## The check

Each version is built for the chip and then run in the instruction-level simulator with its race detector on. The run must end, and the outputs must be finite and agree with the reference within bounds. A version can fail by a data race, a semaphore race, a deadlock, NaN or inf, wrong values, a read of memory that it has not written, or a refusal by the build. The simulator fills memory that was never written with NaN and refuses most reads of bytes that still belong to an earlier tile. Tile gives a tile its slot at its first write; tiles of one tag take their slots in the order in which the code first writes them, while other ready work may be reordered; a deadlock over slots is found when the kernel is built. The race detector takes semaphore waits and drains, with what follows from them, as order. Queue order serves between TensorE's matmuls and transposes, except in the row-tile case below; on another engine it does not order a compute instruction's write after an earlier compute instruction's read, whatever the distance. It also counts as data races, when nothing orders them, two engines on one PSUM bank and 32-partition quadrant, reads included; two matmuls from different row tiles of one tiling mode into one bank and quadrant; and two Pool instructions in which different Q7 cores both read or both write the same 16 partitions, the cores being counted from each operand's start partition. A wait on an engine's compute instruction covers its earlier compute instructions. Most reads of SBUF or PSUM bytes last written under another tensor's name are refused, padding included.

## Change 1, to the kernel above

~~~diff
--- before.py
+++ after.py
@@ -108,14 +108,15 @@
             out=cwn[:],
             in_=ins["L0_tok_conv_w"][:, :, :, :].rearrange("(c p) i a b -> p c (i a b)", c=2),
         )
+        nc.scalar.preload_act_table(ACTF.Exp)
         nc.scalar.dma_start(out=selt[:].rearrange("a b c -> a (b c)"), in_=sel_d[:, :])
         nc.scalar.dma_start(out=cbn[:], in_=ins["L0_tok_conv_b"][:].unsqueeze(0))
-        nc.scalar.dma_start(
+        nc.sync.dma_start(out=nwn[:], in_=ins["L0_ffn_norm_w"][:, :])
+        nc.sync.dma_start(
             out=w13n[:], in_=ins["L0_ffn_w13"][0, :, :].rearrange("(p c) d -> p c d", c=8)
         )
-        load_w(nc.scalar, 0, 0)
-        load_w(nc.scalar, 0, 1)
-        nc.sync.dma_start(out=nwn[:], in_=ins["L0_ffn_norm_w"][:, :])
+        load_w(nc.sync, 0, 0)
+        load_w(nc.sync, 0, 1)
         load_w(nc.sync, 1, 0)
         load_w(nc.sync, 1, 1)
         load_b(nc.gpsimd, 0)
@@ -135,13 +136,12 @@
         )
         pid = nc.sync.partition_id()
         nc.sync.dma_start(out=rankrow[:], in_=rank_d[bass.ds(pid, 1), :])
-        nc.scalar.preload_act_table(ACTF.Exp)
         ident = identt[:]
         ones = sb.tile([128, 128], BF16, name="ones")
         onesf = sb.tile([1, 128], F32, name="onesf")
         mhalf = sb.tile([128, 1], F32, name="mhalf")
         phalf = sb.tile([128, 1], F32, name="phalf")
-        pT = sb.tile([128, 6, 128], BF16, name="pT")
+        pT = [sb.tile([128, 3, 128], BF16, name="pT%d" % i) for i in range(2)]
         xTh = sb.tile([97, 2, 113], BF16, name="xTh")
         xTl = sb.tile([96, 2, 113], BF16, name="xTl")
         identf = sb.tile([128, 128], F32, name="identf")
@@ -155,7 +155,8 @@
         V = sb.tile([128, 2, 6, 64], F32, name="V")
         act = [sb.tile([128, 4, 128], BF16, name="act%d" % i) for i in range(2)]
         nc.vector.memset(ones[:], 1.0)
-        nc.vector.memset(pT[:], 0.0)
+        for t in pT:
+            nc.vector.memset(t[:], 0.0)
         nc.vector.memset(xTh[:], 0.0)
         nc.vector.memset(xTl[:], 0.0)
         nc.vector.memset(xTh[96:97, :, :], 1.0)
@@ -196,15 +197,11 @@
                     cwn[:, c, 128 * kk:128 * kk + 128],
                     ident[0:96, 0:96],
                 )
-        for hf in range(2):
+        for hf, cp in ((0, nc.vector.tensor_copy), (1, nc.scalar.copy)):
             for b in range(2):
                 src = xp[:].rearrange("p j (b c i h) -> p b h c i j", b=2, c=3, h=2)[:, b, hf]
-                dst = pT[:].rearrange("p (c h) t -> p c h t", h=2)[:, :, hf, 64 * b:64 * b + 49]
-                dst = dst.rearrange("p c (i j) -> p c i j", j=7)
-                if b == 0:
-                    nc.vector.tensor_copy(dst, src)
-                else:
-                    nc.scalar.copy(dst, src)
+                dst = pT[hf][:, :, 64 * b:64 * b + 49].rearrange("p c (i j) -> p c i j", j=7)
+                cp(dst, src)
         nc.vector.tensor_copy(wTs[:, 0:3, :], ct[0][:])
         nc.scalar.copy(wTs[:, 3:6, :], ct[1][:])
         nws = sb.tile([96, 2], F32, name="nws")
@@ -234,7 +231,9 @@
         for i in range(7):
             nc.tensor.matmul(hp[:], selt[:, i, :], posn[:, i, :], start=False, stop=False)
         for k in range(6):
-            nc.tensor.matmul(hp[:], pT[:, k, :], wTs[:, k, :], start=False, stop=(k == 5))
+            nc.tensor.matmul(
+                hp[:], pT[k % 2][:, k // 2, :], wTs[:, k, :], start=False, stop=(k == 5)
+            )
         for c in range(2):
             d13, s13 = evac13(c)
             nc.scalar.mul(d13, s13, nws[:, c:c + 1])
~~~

• • • • •

*Exercise:*
In the records, which lines mention the word "scalar"? Copy those lines.

*Response:*
+        nc.scalar.preload_act_table(ACTF.Exp)
         nc.scalar.dma_start(out=selt[:].rearrange("a b c -> a (b c)"), in_=sel_d[:, :])
         nc.scalar.dma_start(out=cbn[:], in_=ins["L0_tok_conv_b"][:].unsqueeze(0))
-        nc.scalar.dma_start(
-        load_w(nc.scalar, 0, 0)
-        load_w(nc.scalar, 0, 1)
-        nc.scalar.preload_act_table(ACTF.Exp)
+        for hf, cp in ((0, nc.vector.tensor_copy), (1, nc.scalar.copy)):
-                    nc.scalar.copy(dst, src)
         nc.scalar.copy(wTs[:, 3:6, :], ct[1][:])
             nc.scalar.mul(d13, s13, nws[:, c:c + 1])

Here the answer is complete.